Action item:
Search term "bitcast": please show all lines in the listing that contain it.

Source information:
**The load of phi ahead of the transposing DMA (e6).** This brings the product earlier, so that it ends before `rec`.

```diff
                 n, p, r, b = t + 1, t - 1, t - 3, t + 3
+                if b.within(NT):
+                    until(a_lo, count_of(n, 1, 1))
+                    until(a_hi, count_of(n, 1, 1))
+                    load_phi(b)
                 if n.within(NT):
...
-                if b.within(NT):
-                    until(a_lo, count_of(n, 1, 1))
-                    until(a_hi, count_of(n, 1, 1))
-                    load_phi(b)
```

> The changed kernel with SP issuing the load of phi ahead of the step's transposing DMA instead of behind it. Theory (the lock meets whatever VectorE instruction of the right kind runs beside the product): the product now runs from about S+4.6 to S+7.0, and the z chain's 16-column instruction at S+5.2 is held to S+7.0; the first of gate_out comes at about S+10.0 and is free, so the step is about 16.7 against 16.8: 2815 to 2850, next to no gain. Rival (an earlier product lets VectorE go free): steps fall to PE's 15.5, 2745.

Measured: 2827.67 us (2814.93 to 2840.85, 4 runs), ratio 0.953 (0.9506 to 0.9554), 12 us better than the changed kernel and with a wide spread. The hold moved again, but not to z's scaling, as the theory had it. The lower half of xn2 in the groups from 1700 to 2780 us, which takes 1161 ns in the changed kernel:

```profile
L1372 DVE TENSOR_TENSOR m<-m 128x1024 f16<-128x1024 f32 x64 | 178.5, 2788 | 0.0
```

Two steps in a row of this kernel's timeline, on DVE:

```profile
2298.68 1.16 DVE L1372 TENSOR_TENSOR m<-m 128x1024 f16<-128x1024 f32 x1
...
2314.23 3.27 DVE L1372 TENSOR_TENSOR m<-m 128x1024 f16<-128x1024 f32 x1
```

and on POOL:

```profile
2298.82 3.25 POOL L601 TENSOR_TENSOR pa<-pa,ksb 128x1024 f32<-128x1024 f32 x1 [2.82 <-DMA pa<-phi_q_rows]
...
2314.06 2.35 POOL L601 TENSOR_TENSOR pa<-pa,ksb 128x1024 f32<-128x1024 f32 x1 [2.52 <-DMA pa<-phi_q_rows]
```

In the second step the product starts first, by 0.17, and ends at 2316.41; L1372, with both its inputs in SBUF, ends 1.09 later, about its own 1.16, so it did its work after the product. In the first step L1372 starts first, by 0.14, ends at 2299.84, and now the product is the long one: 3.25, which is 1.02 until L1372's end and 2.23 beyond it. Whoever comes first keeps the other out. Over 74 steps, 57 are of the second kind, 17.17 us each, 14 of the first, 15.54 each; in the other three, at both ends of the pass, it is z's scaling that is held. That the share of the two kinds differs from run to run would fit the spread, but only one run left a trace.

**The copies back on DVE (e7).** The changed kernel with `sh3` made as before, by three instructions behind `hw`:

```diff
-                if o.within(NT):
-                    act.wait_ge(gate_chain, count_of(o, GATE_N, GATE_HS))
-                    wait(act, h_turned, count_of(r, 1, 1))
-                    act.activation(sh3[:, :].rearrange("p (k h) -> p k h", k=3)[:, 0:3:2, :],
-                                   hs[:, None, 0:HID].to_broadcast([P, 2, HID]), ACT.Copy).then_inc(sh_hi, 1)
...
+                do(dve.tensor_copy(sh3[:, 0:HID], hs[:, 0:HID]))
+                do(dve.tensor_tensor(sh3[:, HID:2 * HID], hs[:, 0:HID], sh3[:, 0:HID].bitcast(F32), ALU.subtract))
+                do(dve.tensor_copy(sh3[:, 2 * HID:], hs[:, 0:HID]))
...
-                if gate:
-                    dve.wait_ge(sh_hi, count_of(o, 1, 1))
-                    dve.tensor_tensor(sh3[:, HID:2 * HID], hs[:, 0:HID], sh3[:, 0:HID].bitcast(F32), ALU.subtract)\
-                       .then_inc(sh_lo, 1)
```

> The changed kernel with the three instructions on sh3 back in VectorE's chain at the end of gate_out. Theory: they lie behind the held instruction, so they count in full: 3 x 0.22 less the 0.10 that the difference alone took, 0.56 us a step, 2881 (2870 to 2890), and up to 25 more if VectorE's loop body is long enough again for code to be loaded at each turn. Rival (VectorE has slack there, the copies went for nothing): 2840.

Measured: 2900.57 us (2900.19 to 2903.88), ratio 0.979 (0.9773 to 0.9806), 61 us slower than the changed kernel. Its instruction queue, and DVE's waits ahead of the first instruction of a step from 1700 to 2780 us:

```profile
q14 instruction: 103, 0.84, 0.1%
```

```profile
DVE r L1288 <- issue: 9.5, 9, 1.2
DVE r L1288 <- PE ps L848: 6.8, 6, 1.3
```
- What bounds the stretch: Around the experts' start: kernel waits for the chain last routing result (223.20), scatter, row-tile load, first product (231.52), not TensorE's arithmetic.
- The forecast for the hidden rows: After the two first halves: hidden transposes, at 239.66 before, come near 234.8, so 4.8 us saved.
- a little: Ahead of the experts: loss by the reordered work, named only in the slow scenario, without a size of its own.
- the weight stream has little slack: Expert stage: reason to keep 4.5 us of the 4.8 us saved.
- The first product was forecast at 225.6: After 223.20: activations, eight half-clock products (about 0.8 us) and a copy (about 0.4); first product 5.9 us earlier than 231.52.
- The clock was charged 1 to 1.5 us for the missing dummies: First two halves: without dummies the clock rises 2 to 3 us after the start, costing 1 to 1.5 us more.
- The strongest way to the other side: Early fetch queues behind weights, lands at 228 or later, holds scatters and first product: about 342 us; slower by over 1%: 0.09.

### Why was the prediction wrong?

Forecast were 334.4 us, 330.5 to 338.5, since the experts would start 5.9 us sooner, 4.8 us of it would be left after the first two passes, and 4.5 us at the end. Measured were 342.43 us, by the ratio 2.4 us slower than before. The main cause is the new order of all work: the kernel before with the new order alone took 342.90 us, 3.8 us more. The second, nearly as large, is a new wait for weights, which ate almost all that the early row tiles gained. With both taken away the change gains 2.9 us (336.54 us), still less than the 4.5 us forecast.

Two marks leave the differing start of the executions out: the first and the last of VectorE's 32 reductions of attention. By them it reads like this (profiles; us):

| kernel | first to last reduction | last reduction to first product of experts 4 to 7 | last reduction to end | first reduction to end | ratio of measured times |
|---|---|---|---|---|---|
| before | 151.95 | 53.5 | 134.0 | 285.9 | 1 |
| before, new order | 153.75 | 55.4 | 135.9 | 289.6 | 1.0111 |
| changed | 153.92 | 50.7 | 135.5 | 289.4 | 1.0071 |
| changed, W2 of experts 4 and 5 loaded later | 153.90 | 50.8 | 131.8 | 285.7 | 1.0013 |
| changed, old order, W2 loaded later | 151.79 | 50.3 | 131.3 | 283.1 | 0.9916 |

Finished task:
+                do(dve.tensor_tensor(sh3[:, HID:2 * HID], hs[:, 0:HID], sh3[:, 0:HID].bitcast(F32), ALU.subtract))
-                    dve.tensor_tensor(sh3[:, HID:2 * HID], hs[:, 0:HID], sh3[:, 0:HID].bitcast(F32), ALU.subtract)\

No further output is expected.